JBJS Open Access (Mar 2020)
Use of Computerized Adaptive Testing to Develop More Concise Patient-Reported Outcome Measures
Abstract
Background:. Patient-reported outcome measures (PROMs) are essential tools that are used to assess health status and treatment outcomes in orthopaedic care. Use of PROMs can burden patients with lengthy and cumbersome questionnaires. Predictive models using machine learning known as computerized adaptive testing (CAT) offer a potential solution. The purpose of this study was to evaluate the ability of CAT to improve efficiency of the Veterans RAND 12 Item Health Survey (VR-12) by decreasing the question burden while maintaining the accuracy of the outcome score. Methods:. A previously developed CAT model was applied to the responses of 19,523 patients who had completed a full VR-12 survey while presenting to 1 of 5 subspecialty orthopaedic clinics.
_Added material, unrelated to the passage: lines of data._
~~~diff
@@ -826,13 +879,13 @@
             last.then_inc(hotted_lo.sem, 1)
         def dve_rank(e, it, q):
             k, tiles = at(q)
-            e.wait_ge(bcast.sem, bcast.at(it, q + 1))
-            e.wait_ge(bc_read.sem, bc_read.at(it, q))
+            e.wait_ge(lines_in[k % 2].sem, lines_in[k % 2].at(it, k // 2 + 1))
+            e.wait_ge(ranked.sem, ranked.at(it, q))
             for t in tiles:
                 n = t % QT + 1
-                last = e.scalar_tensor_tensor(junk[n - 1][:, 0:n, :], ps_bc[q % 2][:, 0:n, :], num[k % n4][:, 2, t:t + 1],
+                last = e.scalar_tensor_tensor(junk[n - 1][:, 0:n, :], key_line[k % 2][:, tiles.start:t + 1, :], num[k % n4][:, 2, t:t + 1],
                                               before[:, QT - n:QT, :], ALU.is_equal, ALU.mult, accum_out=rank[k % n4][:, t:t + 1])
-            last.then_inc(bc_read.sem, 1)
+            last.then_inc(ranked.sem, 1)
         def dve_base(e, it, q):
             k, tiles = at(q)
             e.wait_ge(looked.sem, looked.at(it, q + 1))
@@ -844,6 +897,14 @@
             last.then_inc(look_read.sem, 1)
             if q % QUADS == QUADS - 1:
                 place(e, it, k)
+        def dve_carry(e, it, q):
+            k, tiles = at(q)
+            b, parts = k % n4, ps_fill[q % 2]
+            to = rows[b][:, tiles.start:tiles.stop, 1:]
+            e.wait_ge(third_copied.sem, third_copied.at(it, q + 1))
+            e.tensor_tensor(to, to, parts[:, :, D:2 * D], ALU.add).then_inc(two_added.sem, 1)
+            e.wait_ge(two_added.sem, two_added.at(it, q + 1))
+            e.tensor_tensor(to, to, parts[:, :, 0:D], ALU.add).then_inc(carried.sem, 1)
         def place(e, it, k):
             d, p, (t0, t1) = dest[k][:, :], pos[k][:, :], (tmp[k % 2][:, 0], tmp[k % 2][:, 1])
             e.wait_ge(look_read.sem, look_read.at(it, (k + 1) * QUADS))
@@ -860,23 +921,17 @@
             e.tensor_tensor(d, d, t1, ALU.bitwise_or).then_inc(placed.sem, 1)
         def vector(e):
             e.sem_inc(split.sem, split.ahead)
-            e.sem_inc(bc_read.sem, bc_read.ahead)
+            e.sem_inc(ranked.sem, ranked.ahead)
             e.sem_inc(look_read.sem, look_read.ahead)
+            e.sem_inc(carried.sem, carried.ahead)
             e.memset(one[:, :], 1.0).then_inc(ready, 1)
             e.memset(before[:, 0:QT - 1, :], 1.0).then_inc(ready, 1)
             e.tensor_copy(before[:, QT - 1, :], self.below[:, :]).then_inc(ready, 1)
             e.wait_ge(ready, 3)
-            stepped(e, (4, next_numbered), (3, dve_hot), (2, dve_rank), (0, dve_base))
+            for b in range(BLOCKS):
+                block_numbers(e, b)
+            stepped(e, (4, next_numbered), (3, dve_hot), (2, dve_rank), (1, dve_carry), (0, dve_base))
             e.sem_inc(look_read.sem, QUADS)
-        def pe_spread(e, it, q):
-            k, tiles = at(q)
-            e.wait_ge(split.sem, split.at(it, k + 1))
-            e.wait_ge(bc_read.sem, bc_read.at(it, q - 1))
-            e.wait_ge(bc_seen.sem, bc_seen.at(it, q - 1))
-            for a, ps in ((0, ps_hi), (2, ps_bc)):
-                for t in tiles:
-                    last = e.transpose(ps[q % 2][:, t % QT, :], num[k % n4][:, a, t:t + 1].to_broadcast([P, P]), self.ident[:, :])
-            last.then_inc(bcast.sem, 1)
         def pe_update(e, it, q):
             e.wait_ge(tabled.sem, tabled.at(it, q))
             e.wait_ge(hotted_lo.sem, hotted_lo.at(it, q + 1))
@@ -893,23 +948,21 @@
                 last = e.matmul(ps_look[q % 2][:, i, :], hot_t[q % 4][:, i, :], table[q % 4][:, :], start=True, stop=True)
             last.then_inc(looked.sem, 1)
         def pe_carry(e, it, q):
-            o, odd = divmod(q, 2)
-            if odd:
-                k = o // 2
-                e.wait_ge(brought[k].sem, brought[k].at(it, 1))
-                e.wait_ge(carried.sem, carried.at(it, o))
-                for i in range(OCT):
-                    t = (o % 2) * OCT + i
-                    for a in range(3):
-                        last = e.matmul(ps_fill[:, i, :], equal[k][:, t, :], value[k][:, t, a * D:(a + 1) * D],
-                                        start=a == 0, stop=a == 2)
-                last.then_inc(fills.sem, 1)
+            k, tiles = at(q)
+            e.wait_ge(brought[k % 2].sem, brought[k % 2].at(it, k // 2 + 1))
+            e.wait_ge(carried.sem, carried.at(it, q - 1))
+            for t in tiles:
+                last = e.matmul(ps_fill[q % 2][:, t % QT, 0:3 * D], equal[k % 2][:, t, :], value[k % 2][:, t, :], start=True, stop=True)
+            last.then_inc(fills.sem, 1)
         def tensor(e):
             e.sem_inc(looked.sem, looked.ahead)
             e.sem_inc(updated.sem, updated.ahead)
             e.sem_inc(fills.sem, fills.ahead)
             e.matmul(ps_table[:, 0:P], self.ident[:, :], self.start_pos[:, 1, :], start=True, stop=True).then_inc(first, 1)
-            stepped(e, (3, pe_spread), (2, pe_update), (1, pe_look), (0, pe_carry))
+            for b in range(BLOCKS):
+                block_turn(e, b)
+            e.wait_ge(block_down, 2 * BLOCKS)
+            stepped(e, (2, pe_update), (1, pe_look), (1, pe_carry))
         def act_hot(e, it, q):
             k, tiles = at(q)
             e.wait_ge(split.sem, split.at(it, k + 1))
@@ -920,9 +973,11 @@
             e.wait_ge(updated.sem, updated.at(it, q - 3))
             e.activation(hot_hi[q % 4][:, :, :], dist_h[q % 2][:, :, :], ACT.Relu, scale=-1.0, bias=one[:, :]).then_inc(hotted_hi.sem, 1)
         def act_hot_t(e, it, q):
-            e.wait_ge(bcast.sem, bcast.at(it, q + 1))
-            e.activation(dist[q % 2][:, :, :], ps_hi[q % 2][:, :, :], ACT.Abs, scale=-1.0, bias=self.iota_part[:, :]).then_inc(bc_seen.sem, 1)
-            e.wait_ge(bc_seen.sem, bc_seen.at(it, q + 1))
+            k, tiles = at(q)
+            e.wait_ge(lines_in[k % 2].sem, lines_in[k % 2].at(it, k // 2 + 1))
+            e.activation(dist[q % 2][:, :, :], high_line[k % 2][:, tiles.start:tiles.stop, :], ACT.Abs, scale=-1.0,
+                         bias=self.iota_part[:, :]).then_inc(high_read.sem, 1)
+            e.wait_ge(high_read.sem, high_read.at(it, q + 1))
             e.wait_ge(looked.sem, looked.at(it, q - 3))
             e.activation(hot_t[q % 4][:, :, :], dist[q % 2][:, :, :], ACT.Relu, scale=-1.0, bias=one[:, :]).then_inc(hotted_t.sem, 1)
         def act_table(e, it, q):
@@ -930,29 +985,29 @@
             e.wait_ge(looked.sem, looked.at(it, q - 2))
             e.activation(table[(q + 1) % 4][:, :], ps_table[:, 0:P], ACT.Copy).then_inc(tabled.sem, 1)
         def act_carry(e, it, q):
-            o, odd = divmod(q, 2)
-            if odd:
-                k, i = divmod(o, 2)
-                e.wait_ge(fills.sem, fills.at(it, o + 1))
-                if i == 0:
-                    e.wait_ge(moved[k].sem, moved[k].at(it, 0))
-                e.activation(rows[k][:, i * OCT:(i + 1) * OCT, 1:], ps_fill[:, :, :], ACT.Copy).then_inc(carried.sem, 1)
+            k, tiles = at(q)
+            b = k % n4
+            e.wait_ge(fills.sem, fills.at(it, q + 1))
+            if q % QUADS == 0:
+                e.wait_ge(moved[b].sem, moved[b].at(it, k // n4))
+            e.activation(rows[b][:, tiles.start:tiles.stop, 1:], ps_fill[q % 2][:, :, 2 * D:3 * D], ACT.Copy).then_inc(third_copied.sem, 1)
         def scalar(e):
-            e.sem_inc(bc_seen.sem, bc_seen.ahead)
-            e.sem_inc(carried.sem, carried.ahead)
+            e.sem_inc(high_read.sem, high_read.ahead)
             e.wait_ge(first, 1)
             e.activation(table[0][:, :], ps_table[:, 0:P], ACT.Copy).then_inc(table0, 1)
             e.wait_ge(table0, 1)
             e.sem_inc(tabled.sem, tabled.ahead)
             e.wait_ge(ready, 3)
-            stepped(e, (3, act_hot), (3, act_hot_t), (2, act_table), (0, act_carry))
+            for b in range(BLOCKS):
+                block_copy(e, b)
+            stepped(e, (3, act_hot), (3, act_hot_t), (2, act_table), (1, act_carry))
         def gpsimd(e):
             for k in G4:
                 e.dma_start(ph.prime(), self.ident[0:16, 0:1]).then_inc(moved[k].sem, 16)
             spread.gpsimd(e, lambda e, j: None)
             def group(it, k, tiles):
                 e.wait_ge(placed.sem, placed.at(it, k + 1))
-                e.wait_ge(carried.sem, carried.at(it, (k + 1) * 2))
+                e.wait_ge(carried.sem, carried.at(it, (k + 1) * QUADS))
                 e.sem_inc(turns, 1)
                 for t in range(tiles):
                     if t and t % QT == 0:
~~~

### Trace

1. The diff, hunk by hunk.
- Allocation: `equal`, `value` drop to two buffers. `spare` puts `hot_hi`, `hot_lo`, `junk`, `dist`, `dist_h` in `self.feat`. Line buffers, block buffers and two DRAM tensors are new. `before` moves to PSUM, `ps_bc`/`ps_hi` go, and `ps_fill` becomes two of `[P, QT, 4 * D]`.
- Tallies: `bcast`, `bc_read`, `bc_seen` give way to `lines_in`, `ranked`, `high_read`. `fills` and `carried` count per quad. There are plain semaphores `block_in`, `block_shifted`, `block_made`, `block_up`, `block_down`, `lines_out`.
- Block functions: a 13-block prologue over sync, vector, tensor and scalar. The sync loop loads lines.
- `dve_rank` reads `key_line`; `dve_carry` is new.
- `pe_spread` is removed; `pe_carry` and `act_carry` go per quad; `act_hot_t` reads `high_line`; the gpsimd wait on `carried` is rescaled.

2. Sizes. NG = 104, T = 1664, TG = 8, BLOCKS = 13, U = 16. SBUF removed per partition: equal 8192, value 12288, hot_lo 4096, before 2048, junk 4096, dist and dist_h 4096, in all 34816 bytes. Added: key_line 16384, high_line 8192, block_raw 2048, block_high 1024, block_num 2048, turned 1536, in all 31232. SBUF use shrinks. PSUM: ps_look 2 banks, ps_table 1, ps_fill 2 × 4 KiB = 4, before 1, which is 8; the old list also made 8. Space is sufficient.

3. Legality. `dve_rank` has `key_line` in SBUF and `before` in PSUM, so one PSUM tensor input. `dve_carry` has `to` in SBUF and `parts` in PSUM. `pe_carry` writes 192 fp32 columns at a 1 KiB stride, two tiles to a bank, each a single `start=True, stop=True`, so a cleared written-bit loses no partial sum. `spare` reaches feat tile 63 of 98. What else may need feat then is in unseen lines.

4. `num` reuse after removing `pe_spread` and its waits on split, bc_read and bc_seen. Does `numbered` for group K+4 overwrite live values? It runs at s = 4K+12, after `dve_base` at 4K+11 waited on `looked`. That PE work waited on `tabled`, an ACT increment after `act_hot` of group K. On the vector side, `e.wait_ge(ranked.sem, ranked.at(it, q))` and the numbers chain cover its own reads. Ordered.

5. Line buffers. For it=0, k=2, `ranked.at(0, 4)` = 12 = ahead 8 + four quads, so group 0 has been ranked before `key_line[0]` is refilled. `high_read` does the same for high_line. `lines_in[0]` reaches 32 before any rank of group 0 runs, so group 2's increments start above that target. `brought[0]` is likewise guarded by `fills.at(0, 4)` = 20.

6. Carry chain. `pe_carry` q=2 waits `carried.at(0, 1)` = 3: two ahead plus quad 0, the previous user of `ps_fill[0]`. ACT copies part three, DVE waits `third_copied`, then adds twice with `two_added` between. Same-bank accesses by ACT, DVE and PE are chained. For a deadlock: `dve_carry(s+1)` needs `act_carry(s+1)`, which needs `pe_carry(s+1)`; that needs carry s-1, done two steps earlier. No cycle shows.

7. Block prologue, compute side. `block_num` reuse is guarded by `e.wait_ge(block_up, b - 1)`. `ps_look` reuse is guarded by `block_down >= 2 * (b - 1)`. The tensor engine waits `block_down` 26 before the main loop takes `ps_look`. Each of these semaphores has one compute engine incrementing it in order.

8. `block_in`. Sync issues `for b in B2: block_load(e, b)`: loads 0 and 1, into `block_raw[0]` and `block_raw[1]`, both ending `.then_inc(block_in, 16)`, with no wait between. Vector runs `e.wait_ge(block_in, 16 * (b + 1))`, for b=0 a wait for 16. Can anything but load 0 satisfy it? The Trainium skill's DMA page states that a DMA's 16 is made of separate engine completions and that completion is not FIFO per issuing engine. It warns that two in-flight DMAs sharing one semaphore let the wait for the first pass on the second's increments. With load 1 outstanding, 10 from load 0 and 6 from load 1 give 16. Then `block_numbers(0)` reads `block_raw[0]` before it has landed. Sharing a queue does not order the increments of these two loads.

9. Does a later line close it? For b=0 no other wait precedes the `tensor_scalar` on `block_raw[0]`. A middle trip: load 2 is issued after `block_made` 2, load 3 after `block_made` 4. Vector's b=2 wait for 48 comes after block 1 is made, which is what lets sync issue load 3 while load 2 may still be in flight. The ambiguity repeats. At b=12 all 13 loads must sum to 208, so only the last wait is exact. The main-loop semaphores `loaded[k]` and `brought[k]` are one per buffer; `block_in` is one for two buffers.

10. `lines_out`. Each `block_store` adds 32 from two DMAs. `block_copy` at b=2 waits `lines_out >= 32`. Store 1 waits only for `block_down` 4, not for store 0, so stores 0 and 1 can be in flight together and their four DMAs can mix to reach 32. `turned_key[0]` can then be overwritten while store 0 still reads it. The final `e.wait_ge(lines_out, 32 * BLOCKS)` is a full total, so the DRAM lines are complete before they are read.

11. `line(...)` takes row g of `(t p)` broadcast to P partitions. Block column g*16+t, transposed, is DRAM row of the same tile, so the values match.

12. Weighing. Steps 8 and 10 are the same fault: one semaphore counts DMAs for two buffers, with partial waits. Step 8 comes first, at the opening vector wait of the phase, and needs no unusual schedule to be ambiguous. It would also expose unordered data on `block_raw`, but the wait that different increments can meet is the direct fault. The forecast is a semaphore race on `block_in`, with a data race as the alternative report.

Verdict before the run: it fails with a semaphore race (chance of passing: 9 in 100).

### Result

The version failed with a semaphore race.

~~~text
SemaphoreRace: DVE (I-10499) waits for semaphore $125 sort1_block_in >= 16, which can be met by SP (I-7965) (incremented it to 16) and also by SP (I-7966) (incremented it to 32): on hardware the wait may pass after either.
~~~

This resulted in the calculation of both a full-survey and CAT-model physical component summary score (PCS) and mental component summary score (MCS). Several analyses compared the accuracy of the CAT model scores with that of the full scores by comparing the means and standard deviations, calculating a Pearson correlation coefficient and intraclass correlation coefficient, plotting the frequency distributions of the 2 score sets and the score differences, and performing a Bland-Altman assessment of scoring patterns. Results:. The CAT model required 4 fewer questions to be answered by each subject (33% decrease in question burden). The mean PCS was 1.3 points lower in the CAT model than with the full VR-12 (41.5 ± 11.0 versus 42.8 ± 10.4), and the mean MCS was 0.3 point higher (57.3 ± 9.4 versus 57.0 ± 9.6). The Pearson correlation coefficients were 0.97 for PCS and 0.98 for MCS, and the intraclass correlation coefficients were 0.96 and 0.97, respectively. The frequency distribution of the CAT and full scores showed significant overlap for both the PCS and the MCS. The difference between the CAT and full scores was less than the minimum clinically important difference (MCID) in >95% of cases for the PCS and MCS. Conclusions:. The application of CAT to the VR-12 survey demonstrated an ability to lessen the response burden for patients with a negligible effect on score integrity.